▶ _Exercise requirements_
Return all lines in the data where the string "program" can be found.

==*==

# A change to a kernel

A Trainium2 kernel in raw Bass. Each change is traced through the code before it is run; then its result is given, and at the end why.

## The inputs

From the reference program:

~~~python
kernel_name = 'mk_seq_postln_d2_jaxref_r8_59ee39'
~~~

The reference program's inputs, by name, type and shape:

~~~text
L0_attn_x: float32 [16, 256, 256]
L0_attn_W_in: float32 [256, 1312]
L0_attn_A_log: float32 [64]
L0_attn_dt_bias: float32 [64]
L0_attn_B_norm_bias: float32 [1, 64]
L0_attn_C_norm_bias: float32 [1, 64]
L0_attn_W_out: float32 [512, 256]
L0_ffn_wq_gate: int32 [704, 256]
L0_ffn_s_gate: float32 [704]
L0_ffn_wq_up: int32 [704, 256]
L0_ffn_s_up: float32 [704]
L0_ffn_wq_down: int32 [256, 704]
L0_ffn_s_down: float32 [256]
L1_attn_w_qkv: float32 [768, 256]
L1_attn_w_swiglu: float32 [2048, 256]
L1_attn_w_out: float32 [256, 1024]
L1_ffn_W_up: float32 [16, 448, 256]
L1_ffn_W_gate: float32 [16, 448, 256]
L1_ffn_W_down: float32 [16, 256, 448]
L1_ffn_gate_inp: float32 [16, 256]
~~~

==*==

▶ _Answer to this problem_
From the reference program:
The reference program's inputs, by name, type and shape:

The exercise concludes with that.